Visitamos el Museo del Prado, paseándonos por entre todas esas famosas obras de arte; es una pena que no pudiéramos mirar con más detenimiento obras como el Guernica, de Pablo Picasso. (En Roma formé yo parte de una larga fila para entrar a ver la exposición itinerante de las pinturas de Vincent Van Gogh).
También estuvimos en San Lorenzo del Escorial. Regresando de allá coincidimos en el tren con grupos de personas que venían del lugar de las apariciones de la Virgen (que iniciaron en junio de 1981).
Algunas de esas personas nos saludaron amablemente. El padre Fausto Mejía dijo que estábamos visitando la madre patria, a lo que un hombre que iba en el tren murmuró: “¿Madre patria?”. Una doña nos dio de recuerdo la imagencita de la Virgen de El Escorial.
Creo que fueron solo dos días los que pasamos en Madrid. En esta ciudad terminamos nuestro recorrido por Europa, y desde ella regresamos nuevamente, por tren, hacia Roma, al colegio Pio Latinoamericano.
El tren pasaba por Zaragoza, luego toda la parte Este de Francia hasta el Norte de Italia, y luego hacia Roma. No recuerdo la duración, pero fue un viaje largo, como también fue largo el viaje mío el verano anterior, de Roma a Bonn en tren.
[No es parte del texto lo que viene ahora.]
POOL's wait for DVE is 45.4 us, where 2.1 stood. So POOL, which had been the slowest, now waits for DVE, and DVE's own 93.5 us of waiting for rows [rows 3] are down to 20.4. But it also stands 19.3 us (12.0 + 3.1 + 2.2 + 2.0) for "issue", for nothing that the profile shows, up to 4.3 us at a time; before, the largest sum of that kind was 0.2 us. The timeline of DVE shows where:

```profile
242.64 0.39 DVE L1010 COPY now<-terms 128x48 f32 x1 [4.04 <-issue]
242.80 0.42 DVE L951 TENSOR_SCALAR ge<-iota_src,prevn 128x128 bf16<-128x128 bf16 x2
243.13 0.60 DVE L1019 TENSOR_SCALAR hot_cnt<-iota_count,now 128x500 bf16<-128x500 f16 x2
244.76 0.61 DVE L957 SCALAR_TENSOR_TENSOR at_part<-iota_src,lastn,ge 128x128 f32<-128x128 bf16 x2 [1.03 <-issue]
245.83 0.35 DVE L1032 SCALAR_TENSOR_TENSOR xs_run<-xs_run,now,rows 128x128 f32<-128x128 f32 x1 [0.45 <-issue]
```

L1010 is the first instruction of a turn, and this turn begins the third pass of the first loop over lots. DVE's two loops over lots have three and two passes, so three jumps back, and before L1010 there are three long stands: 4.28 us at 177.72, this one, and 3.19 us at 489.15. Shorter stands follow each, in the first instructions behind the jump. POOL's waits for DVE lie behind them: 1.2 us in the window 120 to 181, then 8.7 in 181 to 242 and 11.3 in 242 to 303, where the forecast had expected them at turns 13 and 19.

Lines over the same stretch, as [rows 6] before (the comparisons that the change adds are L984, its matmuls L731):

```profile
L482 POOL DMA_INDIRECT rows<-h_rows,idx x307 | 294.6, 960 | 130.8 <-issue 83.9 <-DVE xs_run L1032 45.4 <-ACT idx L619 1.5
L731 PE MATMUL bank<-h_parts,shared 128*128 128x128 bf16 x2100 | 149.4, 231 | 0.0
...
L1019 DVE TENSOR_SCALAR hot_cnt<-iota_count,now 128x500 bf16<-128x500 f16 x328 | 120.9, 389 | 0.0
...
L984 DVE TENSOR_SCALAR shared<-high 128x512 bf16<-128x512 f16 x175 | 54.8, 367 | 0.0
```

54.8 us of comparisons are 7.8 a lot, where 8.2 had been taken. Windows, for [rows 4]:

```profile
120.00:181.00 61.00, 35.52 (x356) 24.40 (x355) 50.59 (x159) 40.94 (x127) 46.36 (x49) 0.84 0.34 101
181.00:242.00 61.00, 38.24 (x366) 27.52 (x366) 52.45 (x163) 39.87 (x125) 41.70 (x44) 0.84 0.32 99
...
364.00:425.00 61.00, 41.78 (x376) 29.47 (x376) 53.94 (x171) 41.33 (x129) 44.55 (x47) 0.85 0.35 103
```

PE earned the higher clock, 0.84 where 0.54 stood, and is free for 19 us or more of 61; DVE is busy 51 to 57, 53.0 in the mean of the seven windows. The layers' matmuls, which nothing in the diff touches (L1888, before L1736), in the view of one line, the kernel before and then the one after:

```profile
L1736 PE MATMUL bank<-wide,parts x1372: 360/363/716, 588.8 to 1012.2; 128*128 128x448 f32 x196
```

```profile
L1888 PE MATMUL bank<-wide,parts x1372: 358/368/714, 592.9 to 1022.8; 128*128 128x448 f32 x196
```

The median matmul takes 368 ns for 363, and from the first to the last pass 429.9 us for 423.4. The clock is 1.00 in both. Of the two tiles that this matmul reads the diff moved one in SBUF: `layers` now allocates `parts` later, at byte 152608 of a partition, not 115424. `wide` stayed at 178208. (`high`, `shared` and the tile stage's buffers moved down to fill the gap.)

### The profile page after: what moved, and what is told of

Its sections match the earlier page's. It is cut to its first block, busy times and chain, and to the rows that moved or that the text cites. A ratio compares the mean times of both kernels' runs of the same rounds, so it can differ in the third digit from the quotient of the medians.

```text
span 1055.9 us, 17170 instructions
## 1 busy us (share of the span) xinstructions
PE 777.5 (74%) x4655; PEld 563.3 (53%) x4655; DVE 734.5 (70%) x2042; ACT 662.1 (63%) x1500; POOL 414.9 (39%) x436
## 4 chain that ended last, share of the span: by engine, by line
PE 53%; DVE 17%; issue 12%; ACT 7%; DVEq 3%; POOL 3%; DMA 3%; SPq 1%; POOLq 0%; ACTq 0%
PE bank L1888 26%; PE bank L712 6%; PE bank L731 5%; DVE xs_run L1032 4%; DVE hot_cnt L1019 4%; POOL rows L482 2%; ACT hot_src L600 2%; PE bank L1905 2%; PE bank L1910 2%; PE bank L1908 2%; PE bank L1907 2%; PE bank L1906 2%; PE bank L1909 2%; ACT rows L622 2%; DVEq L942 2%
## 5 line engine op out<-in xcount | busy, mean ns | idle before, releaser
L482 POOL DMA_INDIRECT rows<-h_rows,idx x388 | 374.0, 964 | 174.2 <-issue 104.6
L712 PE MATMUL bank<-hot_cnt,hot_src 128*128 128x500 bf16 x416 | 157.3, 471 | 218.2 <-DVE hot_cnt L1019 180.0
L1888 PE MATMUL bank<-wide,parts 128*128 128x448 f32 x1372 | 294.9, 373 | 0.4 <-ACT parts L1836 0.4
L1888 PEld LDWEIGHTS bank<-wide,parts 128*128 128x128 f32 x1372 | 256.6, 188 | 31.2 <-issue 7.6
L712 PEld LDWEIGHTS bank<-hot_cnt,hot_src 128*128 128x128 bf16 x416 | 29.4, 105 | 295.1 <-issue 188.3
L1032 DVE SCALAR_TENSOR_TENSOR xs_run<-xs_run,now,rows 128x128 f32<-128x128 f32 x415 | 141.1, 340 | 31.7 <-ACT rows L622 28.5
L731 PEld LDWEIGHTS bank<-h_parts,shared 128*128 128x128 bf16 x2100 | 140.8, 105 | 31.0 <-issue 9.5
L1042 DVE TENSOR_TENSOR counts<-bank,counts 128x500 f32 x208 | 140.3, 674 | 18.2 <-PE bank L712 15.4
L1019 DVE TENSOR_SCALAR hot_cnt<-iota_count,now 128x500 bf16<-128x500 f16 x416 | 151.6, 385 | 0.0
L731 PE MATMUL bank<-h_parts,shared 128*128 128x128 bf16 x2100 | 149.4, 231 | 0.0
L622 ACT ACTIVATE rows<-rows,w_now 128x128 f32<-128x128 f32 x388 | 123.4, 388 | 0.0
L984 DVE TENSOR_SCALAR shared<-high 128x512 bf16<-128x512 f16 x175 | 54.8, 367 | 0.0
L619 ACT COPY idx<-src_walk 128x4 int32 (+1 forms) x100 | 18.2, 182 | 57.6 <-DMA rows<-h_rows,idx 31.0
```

En este viaje a Alemania pasábamos la noche en el tren, y recuerdo que yo no podía conciliar el sueño a causa de un olor muy fuerte; hice todo lo conveniente para dormirme, pero no pude. Miré después hacia la cuccetta inferior (cama, normalmente superpuesta) y supe cuál era la fuente de tan potentes efluvios: los pies descubiertos de un gran hermano desconocido.
Como donde yo ponía cabeza él ponía pies, giré por completo, poniendo la cabeza hacia el otro lado. Con algo de ayuda de la sábana sobre la nariz pude lograr un poco del preciado descanso.
Cuando finalmente en junio llegó desde el Obispado de Santiago el dinero de mi pasaje (se lo pidieron a un bienhechor), regresé a la República Dominicana.